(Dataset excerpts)
════════════════════

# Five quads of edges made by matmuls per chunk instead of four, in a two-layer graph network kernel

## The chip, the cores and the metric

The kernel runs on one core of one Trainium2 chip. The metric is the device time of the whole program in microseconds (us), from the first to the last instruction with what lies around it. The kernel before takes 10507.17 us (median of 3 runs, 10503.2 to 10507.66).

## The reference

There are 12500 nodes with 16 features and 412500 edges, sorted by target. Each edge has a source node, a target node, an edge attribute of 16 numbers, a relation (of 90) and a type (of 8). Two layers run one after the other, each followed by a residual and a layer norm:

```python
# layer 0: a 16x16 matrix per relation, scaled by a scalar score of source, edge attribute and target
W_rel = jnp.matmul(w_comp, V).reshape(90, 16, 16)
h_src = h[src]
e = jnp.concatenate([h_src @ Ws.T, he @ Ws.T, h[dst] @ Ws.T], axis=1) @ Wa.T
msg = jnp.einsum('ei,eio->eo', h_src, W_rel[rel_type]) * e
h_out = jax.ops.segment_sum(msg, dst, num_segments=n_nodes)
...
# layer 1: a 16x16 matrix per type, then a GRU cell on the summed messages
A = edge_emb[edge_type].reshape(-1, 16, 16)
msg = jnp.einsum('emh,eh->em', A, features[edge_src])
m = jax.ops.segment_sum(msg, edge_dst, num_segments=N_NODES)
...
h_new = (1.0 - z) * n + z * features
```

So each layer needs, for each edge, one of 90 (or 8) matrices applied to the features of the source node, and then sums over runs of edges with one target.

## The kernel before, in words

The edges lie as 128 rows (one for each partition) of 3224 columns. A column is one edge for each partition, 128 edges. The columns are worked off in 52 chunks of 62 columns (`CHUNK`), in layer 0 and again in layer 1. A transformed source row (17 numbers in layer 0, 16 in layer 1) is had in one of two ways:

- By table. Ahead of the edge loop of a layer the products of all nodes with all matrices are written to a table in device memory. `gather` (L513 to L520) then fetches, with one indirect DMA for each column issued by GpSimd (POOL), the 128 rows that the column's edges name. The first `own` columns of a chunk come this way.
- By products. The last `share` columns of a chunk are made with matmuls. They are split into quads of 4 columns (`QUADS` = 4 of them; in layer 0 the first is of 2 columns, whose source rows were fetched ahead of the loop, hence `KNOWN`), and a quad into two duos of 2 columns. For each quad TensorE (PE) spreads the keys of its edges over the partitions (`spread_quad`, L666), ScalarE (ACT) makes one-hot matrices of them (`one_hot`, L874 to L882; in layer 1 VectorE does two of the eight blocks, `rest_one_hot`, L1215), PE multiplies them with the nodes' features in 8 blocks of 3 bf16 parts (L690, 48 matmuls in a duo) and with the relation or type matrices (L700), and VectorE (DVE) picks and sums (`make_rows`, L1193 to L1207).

════════════════════

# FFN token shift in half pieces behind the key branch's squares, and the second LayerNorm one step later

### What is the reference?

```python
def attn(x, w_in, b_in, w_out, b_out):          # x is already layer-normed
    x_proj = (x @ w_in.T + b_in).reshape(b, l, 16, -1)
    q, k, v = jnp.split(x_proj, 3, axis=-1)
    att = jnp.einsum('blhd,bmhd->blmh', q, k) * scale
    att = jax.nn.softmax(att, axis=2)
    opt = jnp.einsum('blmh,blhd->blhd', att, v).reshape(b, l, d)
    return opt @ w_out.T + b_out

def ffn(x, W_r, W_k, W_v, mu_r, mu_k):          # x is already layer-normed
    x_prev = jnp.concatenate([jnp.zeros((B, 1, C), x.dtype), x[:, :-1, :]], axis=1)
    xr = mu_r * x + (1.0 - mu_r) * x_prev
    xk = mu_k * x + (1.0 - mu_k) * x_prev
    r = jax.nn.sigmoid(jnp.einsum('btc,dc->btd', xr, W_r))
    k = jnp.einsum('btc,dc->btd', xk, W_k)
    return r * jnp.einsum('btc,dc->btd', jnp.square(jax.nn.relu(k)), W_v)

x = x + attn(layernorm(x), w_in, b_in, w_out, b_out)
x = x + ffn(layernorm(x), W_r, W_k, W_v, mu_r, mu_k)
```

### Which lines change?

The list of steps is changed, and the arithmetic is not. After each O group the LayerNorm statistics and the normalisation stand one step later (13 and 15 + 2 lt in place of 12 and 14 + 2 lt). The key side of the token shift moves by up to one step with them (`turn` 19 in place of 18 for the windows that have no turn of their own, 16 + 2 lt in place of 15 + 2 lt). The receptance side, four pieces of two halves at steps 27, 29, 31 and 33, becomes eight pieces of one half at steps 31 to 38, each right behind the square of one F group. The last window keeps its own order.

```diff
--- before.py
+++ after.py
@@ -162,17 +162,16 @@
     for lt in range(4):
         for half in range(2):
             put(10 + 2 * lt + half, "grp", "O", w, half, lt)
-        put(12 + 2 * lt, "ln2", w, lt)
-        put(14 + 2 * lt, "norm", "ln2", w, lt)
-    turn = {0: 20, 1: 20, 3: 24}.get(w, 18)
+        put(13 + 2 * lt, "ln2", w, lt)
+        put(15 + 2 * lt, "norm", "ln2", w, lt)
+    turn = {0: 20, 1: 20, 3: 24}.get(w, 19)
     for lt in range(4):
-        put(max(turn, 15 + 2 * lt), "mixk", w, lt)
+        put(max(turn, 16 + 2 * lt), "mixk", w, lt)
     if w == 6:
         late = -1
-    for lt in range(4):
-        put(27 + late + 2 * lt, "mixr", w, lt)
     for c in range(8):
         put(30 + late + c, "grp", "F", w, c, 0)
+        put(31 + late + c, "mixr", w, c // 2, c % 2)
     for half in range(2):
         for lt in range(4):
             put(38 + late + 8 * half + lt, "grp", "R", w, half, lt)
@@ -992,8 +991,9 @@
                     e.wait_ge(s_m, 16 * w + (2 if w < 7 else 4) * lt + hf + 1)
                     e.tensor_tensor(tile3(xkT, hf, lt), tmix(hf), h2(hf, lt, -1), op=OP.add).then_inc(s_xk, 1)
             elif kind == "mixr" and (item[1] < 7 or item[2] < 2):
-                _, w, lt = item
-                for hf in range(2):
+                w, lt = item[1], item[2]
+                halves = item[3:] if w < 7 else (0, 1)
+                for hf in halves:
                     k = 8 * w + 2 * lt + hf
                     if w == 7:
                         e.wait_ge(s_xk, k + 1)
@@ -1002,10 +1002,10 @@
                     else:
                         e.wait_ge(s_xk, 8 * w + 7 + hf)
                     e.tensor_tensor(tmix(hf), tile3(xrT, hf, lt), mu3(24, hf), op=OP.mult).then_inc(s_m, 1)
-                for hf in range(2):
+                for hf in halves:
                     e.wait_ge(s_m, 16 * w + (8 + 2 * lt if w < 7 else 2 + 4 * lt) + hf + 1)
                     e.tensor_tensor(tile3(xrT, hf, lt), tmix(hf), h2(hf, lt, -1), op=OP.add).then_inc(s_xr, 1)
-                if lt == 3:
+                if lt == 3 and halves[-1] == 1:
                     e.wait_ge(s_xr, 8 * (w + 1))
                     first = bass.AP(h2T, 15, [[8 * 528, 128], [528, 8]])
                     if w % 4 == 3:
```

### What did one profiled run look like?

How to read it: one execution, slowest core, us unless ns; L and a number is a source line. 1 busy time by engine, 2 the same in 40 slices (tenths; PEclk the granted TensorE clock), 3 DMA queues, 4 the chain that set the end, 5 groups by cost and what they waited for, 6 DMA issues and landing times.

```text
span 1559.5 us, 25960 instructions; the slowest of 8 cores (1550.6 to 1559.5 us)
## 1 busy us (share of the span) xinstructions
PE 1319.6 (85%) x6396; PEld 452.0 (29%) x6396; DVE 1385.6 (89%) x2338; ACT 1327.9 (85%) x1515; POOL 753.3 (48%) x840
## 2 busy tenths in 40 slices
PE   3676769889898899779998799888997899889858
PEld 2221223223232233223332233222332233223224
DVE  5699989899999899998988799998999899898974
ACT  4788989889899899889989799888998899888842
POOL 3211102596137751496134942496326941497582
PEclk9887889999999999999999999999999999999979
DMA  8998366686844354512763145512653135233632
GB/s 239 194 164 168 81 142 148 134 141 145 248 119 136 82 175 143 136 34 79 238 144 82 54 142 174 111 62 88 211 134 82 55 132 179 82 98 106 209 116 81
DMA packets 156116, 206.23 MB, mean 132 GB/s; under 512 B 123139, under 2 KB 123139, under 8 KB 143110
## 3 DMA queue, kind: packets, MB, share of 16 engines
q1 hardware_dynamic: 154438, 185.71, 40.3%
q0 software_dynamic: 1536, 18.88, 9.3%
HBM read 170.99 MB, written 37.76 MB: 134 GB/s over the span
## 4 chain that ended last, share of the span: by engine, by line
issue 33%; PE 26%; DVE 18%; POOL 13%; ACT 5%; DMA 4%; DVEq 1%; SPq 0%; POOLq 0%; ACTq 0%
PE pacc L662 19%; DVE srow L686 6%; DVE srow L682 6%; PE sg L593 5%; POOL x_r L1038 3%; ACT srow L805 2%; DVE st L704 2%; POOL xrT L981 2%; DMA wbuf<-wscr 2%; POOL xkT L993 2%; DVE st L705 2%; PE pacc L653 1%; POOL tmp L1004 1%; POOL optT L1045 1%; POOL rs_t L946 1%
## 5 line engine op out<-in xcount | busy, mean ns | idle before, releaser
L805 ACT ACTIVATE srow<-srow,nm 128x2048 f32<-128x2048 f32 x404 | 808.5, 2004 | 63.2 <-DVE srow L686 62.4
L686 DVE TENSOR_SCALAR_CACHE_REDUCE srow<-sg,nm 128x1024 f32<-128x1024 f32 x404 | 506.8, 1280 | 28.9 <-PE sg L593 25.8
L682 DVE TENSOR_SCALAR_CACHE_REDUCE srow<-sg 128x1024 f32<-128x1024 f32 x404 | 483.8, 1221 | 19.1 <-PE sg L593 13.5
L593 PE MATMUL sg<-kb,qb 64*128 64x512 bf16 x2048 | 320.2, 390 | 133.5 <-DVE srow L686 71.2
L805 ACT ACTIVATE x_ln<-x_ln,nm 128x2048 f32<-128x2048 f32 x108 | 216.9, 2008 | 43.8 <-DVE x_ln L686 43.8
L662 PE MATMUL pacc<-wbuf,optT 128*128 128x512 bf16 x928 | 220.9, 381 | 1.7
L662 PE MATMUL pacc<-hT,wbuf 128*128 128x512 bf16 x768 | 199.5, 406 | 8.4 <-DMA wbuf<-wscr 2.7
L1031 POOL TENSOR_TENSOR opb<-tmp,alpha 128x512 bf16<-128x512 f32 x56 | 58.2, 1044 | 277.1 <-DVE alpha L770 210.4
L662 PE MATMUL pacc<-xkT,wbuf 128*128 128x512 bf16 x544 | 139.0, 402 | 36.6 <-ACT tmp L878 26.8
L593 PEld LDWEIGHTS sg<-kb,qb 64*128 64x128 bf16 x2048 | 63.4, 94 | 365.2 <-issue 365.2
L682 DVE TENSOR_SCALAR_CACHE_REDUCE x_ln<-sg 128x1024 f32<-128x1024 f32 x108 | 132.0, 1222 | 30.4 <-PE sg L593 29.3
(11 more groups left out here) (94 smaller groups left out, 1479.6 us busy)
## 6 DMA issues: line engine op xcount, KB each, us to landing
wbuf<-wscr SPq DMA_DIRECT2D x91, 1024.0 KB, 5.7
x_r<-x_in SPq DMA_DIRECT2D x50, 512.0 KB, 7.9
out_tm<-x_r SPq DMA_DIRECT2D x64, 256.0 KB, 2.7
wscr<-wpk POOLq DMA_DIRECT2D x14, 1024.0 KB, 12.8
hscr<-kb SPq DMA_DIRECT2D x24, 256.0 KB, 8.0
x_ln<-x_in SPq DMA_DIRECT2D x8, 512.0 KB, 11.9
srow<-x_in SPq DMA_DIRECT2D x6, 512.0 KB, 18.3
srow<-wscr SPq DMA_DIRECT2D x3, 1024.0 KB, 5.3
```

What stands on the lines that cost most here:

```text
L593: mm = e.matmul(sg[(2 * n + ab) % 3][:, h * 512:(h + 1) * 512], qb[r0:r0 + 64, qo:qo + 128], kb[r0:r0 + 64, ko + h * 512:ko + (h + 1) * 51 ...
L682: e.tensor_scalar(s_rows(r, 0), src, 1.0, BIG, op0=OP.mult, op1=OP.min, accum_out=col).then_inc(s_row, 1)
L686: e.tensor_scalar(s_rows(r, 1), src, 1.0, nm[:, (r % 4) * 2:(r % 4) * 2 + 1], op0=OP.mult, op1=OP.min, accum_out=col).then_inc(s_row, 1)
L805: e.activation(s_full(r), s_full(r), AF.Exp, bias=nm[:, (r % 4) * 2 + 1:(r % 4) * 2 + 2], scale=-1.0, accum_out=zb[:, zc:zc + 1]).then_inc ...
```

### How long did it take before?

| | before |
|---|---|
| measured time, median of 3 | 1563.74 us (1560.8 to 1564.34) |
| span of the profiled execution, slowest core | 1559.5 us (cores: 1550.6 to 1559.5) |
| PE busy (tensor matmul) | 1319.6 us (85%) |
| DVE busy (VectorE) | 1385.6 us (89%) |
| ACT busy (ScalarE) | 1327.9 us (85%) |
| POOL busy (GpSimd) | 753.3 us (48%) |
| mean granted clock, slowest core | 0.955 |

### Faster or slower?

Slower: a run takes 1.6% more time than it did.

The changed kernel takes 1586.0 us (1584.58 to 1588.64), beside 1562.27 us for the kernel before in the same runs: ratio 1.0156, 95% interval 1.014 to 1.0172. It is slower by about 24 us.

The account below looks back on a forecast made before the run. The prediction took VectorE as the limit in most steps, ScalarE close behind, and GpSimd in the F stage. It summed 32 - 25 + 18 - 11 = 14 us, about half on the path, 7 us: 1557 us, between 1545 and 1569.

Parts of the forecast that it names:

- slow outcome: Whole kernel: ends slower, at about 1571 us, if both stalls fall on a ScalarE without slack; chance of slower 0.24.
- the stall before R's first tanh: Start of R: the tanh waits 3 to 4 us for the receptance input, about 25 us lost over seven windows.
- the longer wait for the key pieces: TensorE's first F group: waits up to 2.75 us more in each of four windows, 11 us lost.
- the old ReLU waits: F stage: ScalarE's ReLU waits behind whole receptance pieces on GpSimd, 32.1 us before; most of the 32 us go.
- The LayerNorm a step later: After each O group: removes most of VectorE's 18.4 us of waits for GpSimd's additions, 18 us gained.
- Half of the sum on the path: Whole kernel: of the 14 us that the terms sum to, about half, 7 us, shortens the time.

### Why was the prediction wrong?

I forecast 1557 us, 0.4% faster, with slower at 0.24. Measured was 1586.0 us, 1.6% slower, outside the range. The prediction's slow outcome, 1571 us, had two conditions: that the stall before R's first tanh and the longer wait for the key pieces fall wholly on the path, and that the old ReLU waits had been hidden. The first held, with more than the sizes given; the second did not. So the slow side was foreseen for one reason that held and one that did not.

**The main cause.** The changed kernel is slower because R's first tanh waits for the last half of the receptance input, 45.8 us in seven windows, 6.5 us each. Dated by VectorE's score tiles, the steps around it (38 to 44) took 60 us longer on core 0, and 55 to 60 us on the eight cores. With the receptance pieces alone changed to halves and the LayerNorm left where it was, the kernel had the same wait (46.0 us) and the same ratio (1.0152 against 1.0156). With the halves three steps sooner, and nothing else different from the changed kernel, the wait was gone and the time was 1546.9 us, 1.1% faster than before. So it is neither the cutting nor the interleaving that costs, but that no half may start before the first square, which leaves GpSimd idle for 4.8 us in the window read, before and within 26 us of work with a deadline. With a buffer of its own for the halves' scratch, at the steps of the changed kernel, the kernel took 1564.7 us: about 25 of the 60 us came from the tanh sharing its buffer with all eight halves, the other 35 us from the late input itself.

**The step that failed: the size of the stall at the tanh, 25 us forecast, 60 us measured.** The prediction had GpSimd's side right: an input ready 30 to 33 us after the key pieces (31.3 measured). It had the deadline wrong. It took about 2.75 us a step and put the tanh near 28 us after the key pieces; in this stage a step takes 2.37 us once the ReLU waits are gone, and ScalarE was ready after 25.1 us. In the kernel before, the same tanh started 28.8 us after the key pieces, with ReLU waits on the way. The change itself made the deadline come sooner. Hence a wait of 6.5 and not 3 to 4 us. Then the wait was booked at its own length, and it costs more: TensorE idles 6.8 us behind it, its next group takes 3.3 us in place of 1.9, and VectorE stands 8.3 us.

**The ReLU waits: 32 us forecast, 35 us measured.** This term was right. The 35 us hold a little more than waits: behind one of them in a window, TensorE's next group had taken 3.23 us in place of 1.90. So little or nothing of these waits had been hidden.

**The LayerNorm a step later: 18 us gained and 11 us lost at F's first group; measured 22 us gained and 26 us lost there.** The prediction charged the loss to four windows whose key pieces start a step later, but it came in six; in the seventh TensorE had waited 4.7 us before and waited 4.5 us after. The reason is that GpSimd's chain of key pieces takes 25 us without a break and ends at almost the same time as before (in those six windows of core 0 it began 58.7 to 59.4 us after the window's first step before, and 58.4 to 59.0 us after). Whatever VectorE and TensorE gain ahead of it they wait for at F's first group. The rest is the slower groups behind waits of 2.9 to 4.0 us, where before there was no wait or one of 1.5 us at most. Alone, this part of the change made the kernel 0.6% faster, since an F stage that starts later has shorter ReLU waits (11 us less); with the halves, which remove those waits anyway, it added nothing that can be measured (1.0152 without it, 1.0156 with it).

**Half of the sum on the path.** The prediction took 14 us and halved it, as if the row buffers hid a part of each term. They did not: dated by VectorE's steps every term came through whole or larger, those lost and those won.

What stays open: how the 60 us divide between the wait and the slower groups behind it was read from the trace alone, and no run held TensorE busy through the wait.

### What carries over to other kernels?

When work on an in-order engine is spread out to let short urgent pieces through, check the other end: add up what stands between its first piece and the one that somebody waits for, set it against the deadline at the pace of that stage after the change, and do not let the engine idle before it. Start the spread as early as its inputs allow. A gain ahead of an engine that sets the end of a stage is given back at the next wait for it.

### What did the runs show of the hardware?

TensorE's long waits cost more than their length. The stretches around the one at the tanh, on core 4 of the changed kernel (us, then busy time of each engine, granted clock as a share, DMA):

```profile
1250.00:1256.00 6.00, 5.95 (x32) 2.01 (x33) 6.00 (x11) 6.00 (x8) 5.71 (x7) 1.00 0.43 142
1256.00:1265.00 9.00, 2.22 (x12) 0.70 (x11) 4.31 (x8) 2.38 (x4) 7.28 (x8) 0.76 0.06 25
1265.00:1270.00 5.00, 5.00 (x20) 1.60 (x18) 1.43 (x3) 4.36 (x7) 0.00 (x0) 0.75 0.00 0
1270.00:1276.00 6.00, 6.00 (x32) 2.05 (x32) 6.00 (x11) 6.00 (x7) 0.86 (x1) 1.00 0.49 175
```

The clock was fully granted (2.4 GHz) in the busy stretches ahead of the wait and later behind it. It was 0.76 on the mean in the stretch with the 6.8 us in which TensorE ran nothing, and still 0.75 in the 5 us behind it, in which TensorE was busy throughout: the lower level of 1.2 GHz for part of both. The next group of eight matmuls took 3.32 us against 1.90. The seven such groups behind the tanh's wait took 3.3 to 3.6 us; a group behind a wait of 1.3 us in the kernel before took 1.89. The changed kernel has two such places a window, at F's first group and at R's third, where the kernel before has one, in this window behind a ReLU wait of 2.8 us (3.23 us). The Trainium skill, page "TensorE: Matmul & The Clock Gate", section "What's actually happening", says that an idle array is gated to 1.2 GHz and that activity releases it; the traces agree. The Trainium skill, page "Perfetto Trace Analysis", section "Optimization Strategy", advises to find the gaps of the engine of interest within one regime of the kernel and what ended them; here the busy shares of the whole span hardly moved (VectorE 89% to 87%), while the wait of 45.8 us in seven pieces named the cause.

════════════════════

■ Task goal
In the data above, find the line that contains "So each layer" and the line that contains "## The kernel before, in words". Repeat exactly those lines and every line between them, and only those.

■ Reply
So each layer needs, for each edge, one of 90 (or 8) matrices applied to the features of the source node, and then sums over runs of edges with one target.

## The kernel before, in words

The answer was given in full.